What you are asked to do: Your answer should consist of each line from the data below that contains "build".

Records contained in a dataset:
-=-=-=-=-

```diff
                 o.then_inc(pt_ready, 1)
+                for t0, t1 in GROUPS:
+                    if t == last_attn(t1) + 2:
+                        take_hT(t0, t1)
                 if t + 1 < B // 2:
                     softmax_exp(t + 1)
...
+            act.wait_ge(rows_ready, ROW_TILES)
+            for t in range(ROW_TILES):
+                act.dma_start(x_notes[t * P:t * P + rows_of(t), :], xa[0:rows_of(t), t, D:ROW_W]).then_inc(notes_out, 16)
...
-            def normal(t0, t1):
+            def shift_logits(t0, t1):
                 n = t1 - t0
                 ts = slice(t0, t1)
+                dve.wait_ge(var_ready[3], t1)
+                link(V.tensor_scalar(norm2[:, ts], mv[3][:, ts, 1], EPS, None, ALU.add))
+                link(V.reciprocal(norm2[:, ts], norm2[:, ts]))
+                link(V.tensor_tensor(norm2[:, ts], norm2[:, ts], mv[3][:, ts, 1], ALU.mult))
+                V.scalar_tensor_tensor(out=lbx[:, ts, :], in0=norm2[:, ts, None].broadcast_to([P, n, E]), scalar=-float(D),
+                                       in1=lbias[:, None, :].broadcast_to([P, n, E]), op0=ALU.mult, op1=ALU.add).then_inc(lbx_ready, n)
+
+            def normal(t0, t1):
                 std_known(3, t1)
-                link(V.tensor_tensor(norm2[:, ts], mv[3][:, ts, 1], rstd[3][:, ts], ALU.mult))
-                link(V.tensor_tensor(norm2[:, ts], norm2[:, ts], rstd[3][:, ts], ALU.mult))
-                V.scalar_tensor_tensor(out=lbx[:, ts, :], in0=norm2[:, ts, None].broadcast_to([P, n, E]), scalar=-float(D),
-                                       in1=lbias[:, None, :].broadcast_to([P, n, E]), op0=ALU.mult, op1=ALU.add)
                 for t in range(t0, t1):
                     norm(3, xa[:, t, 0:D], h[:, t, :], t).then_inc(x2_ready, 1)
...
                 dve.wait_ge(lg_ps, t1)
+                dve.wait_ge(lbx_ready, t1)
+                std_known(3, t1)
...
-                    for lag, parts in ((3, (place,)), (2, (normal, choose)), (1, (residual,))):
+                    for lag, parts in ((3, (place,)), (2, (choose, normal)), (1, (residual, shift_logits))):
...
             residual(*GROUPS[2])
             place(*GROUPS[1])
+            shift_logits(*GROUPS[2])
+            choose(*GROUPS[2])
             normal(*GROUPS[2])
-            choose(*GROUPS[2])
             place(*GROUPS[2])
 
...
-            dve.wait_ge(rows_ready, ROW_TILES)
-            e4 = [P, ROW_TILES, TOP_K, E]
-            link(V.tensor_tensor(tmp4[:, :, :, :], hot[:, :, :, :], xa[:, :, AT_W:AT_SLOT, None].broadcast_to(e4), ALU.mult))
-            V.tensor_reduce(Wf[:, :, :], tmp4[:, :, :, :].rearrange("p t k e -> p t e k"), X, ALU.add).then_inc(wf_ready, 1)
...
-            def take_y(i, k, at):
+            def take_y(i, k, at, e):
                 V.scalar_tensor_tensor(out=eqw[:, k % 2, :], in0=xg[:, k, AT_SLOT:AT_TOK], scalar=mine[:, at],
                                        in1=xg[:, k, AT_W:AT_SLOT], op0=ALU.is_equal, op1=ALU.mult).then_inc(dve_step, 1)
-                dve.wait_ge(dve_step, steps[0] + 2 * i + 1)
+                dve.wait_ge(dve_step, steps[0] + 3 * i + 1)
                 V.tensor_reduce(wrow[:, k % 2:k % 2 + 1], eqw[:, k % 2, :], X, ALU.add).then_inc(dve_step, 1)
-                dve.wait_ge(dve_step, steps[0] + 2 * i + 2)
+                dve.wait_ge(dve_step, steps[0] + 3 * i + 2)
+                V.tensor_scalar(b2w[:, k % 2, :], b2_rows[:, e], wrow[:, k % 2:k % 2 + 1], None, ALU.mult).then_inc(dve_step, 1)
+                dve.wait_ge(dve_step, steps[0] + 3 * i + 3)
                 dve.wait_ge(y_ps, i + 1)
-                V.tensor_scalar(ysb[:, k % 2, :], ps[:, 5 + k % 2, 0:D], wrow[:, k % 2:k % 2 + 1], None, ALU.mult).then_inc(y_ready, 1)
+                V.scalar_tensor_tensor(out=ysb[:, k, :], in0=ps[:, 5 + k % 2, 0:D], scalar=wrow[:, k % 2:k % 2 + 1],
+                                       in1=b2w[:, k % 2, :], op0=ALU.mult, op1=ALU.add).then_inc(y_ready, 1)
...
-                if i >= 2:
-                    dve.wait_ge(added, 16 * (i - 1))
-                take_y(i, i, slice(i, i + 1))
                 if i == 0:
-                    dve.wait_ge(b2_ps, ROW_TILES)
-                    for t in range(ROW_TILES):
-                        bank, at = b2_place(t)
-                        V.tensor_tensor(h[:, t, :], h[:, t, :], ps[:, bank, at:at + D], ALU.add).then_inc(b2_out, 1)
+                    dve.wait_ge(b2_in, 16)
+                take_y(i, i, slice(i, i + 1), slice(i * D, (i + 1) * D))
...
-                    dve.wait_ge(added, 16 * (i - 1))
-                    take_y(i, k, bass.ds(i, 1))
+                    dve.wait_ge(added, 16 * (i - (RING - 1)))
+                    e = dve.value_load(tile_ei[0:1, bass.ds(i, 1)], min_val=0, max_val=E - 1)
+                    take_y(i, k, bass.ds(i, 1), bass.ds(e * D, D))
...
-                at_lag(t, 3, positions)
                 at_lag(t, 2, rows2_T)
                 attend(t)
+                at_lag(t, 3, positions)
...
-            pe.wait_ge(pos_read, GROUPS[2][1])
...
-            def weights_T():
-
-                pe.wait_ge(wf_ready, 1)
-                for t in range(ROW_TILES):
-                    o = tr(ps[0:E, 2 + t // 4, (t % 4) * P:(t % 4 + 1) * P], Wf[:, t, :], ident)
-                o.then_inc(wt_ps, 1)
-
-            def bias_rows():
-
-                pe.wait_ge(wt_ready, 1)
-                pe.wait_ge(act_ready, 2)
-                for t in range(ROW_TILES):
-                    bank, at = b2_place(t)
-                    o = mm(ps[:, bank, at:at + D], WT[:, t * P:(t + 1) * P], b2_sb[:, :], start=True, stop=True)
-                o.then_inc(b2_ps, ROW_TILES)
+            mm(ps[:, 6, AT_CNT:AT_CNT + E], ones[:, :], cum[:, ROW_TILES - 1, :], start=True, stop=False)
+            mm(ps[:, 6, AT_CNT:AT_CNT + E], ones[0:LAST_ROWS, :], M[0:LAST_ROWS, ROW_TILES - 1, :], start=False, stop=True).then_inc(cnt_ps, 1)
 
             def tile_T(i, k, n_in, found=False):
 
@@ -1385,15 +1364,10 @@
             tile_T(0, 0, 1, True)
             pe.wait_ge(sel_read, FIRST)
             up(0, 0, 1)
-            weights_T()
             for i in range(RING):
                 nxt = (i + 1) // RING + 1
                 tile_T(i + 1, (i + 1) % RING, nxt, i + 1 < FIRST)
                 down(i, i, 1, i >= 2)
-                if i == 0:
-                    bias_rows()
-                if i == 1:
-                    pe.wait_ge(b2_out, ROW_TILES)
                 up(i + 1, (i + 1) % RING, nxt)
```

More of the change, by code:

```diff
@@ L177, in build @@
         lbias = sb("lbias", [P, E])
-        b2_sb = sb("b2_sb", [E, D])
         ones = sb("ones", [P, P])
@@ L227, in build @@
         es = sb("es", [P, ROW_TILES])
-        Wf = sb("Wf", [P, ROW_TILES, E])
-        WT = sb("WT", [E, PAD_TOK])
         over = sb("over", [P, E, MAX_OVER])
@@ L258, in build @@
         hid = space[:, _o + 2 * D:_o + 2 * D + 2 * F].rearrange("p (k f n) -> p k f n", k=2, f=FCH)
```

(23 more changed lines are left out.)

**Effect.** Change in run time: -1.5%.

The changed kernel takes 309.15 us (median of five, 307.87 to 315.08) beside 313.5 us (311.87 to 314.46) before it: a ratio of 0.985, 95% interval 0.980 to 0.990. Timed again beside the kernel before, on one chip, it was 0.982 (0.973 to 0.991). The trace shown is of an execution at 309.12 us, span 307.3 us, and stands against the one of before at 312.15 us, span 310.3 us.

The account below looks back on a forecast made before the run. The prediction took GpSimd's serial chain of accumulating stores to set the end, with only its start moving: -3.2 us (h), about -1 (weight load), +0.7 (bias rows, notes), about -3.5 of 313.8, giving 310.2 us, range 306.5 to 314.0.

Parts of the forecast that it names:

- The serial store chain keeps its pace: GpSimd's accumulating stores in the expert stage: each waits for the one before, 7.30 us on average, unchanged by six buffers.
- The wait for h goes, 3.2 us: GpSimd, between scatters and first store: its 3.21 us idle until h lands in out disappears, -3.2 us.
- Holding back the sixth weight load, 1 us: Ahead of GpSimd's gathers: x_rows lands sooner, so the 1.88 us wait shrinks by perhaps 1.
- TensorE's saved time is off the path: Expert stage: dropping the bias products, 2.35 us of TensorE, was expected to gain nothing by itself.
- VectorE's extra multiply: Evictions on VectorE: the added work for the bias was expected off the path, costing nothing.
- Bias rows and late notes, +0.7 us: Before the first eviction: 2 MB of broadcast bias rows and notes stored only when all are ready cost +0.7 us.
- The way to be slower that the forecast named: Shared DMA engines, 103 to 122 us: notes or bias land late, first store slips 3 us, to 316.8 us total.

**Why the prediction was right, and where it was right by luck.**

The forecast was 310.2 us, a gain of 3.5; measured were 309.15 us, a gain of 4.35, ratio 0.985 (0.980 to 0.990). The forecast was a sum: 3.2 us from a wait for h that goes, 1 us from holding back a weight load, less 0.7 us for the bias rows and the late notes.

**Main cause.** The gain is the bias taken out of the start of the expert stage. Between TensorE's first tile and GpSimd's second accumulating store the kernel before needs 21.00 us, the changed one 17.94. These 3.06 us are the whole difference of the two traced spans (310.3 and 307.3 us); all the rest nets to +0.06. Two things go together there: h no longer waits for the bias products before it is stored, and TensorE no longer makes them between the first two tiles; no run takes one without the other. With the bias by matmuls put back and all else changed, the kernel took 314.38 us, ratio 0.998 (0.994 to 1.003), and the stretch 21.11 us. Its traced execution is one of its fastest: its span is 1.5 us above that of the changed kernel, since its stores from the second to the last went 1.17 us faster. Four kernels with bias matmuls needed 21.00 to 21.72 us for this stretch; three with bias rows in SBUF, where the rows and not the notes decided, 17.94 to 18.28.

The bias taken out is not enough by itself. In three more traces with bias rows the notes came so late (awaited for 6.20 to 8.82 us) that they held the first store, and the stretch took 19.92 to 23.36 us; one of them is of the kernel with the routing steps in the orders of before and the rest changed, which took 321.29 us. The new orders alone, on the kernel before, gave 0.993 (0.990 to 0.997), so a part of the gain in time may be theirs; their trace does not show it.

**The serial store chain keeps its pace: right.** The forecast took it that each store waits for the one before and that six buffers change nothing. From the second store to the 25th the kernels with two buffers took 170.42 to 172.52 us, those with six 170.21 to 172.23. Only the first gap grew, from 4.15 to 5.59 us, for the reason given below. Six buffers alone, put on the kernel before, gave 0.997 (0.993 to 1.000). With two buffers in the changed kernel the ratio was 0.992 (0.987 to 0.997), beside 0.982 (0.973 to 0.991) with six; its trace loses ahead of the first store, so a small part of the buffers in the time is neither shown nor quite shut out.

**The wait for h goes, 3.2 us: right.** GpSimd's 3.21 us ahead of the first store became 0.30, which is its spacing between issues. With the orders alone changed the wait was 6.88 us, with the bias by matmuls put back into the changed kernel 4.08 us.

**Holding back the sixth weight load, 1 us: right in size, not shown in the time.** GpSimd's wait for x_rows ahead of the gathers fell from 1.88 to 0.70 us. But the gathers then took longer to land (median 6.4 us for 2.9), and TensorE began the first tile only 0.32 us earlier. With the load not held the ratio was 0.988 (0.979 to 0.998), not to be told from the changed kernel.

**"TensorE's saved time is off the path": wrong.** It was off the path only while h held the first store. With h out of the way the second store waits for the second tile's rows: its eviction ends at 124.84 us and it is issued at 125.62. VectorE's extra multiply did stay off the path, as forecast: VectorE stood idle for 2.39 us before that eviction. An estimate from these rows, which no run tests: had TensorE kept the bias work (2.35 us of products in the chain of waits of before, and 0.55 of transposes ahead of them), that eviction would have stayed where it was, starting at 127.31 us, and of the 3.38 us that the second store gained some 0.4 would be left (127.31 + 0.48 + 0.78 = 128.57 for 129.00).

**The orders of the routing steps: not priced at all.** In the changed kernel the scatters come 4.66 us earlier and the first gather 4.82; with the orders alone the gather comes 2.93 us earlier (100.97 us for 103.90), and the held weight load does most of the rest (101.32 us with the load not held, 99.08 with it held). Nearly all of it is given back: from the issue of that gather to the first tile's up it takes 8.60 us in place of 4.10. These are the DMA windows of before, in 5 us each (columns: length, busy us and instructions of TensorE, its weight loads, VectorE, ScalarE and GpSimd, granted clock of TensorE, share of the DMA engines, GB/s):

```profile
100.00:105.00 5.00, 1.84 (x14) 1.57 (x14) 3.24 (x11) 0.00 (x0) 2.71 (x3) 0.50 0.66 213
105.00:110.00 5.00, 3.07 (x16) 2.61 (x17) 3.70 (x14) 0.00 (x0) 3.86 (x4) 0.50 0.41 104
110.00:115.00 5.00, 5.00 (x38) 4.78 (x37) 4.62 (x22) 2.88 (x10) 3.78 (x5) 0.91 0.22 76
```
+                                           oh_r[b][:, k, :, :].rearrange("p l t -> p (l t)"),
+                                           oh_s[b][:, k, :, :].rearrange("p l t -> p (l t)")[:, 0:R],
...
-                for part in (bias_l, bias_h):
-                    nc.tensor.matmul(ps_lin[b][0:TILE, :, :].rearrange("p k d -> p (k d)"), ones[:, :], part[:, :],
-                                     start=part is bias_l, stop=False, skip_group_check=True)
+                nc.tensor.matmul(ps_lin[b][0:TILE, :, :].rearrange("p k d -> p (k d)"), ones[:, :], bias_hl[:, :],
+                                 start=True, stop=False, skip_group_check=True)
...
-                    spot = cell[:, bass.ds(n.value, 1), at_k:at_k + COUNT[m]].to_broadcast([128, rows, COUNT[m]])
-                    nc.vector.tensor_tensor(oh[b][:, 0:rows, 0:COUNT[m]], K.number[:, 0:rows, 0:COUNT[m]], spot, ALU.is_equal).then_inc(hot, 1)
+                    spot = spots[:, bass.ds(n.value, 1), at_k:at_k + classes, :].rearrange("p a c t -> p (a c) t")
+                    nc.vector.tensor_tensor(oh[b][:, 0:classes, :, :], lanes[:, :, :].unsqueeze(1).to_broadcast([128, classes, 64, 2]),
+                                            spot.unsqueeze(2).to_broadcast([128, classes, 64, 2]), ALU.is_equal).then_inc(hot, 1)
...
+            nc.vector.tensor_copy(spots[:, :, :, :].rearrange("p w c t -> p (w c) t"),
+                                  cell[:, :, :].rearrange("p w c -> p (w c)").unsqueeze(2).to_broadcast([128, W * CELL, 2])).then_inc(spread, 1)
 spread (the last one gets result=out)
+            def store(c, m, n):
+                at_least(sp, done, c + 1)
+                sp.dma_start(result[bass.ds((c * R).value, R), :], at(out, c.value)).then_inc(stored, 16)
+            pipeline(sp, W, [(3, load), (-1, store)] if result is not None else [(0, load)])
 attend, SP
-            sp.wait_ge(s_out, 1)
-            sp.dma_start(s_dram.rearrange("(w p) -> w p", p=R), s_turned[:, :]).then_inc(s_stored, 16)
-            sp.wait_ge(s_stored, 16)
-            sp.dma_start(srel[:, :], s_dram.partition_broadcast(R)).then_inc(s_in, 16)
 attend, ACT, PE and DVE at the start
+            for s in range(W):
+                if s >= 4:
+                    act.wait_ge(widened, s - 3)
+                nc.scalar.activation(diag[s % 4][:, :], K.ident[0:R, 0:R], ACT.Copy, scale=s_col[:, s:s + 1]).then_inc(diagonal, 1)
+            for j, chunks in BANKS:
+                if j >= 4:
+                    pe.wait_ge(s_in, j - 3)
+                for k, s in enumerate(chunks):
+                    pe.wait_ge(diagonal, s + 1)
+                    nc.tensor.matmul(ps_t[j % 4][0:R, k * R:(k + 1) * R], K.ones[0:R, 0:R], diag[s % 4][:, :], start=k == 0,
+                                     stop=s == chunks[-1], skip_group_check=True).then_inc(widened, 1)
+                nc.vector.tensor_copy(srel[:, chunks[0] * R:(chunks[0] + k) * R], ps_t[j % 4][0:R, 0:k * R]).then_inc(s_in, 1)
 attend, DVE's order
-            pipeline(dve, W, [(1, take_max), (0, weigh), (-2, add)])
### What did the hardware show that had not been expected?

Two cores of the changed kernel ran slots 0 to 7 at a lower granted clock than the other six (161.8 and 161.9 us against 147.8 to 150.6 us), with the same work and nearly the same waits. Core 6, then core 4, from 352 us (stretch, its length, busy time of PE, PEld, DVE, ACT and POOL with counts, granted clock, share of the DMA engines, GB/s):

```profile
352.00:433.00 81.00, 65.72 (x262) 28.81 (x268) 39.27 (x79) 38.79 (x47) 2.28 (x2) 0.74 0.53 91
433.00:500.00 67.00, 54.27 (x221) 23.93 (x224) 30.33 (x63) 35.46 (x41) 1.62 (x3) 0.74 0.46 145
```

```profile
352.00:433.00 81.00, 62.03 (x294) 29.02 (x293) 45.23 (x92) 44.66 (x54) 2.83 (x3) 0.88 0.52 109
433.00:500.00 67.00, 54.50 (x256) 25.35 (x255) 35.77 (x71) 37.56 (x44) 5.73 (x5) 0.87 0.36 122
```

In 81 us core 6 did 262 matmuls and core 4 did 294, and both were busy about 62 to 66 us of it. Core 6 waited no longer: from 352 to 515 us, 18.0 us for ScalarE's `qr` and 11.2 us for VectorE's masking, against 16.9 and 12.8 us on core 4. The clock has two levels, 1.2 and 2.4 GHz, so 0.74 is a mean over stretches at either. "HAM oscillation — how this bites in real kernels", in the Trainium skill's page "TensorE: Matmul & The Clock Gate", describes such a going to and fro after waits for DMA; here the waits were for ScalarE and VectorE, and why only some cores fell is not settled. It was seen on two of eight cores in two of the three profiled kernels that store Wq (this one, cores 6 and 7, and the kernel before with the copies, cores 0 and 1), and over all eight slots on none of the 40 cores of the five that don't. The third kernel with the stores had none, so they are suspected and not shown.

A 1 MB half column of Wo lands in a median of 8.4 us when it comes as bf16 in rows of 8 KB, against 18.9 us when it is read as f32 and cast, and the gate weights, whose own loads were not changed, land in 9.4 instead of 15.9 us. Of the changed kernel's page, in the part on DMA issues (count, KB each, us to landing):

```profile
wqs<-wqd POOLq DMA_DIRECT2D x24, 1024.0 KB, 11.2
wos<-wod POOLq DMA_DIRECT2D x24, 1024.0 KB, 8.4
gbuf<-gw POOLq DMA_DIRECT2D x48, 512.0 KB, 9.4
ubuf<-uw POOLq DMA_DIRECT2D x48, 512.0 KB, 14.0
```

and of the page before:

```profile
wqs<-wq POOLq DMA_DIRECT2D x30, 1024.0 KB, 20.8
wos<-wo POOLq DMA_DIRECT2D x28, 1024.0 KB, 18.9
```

-=-=-=-=-

Result below:
@@ L177, in build @@
@@ L227, in build @@
@@ L258, in build @@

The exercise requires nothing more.